Описание
Сайт узнавания и позиция гидролиза:
RCATGY | RCATG↑Y |
YGTACR | Y↓GTACR |
Источник: Bacillus stearothermophilus NS
Определение единицы активности:
За единицу активности принимается количество фермента, необходимое для гидролиза 1 мкг ДНК фага лямбда за 1 час при 37°С в 50 мкл реакционной смеси.
Субстрат для определения активности:
ДНК фага лямбда
Оптимальный буфер: SE-буфер B
Активность фермента в различных буферах в процентах от максимальной:
B | G | O | W | Y | ROSE |
100 | 50 | 10 | 10 | 75 | 50 |
Условия хранения: 10 mM Tris-HCl (pH 7.5); 250 mM NaCl; 0.1 mM EDTA; 7 mM 2-меркаптоэтанол; 100 ug/ml BSA; 50% глицерин. Хранить при -20°C.
Лигирование:
После гидролиза 10-кратным избытком фермента 90% фрагментов ДНК сшиваются ДНК-лигазой и могут быть повторно расщеплены.
Неспецифический гидролиз:
Картина специфического гидролиза не изменяется при обработке 1 мкг ДНК 10 ед фермента в течение 16 часов при 37°C.
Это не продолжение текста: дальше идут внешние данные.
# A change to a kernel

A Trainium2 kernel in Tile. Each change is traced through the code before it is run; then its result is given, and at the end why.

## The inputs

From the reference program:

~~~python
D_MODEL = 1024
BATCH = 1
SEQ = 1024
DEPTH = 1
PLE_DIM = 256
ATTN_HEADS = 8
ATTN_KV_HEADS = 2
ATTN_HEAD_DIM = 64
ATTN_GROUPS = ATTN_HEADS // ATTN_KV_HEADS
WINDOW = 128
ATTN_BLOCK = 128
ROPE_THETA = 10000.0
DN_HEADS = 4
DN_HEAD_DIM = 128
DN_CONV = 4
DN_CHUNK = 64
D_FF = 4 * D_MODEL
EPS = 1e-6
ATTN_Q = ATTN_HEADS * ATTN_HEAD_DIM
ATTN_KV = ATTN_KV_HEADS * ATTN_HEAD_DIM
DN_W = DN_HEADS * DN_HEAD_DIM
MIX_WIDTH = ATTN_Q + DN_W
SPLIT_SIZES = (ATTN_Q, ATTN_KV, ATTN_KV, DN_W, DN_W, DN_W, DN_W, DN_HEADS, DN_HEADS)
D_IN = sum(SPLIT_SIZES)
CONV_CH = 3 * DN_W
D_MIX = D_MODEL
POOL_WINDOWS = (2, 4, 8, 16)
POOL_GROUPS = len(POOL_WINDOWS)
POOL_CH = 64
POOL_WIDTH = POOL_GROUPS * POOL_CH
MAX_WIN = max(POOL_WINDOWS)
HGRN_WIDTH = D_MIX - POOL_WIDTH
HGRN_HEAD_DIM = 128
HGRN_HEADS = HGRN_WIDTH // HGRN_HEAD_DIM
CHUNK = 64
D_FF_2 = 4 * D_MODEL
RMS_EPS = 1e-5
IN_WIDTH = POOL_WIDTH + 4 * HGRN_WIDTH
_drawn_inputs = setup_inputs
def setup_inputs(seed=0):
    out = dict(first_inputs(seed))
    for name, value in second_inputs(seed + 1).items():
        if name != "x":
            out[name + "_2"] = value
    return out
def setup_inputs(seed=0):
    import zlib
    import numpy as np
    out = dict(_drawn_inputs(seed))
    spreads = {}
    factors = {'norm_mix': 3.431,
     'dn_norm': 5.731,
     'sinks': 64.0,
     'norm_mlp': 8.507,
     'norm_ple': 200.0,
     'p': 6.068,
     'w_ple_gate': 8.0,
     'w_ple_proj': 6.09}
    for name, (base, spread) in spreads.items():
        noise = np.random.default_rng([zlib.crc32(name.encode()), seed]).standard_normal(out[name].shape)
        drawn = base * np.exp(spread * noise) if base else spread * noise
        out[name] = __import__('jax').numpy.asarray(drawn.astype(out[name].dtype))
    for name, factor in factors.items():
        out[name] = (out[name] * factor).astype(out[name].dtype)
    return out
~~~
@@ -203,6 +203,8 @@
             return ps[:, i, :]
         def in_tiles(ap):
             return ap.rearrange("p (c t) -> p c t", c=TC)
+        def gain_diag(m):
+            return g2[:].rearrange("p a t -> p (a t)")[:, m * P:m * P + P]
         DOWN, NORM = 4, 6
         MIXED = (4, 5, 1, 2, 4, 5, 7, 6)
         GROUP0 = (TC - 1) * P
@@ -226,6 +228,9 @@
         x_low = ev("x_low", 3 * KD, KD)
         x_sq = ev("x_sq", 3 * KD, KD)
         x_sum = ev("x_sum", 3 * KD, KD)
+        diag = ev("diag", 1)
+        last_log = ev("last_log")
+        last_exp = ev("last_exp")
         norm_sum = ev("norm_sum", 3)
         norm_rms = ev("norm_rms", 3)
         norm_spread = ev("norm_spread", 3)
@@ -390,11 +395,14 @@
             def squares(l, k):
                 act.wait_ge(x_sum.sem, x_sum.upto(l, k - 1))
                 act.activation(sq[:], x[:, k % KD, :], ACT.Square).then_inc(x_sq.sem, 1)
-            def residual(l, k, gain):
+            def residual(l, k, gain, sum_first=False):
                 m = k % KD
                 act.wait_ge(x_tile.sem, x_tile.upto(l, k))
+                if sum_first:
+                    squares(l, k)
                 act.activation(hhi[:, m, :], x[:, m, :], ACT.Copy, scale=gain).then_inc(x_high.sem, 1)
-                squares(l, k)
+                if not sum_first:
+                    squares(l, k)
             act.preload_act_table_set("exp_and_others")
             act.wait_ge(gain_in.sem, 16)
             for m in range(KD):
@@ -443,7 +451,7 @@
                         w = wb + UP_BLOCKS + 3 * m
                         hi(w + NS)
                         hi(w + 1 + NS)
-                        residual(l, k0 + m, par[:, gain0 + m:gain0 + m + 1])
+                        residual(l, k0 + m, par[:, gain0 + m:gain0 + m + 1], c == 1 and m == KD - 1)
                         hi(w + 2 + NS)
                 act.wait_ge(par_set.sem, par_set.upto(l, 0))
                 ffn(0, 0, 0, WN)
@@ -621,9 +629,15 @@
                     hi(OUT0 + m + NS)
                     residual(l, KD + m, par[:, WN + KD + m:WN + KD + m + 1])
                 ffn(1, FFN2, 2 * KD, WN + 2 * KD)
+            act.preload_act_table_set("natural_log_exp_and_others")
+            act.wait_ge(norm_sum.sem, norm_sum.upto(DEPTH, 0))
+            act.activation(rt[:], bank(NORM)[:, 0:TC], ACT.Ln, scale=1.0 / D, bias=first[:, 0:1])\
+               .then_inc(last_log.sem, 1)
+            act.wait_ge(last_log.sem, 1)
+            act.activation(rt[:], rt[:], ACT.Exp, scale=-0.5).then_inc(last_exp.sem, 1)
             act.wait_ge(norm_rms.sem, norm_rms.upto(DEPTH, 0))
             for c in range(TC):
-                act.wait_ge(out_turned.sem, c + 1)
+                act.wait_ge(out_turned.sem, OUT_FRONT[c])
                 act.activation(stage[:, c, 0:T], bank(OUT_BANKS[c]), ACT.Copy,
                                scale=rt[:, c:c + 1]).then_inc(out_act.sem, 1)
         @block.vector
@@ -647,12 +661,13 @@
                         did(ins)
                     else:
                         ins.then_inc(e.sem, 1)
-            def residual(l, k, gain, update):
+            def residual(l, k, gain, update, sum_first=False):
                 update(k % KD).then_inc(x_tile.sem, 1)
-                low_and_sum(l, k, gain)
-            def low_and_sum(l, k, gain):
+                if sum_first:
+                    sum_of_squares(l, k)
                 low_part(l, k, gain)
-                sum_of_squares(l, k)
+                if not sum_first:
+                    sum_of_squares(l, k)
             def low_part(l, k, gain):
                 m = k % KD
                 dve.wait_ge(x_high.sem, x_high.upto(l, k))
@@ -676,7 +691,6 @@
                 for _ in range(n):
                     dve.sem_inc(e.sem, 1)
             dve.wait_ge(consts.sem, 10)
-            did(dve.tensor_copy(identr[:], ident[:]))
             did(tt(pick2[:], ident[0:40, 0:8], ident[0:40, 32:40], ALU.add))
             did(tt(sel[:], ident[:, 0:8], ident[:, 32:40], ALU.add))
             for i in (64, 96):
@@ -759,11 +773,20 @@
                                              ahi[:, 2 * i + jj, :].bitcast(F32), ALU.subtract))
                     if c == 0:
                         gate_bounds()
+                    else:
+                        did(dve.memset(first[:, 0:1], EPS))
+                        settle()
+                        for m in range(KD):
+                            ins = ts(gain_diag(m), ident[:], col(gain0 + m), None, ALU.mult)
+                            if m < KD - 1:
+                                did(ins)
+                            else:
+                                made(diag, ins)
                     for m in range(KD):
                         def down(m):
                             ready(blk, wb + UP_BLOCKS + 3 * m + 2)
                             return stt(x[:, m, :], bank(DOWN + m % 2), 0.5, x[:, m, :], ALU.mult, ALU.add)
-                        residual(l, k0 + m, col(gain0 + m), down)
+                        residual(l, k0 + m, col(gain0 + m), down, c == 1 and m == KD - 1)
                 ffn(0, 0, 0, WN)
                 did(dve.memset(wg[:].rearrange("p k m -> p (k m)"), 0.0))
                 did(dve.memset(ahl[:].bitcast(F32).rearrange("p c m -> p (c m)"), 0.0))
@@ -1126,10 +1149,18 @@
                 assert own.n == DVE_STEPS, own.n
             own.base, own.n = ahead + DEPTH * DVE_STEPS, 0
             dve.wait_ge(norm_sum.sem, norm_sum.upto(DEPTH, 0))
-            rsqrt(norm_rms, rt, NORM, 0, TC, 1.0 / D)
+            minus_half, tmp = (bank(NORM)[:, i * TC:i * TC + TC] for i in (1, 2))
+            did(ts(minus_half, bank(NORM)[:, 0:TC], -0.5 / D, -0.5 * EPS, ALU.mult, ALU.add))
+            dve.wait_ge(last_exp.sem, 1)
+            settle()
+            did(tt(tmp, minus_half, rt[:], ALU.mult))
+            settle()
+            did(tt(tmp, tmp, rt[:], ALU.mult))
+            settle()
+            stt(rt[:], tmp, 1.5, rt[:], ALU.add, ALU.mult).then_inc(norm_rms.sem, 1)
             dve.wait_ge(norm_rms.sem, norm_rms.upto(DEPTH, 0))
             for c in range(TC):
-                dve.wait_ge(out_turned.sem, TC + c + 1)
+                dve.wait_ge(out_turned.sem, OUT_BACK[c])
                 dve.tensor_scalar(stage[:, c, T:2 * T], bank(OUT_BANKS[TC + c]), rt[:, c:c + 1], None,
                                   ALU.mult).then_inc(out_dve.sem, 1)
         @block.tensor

Чувствительность к метилированию: не проверялось
С ферментом поставляется: 10 Х SE-буфер B, BSA.
Для фасовок Turbo прикладывается 10 X SE-буфер ROSE.
Примечание:
Для достижения 100% активности BSA следует добавлять в реакционную смесь до концентрации 100 мкг/мл.
BSA при длительной инкубации использовать не рекомендуется.
Литература:
Абдурашитов M.A., Бондарь T.С., Шевченко A.В., Дегтярев С.Х. Неопубликованные данные (1996).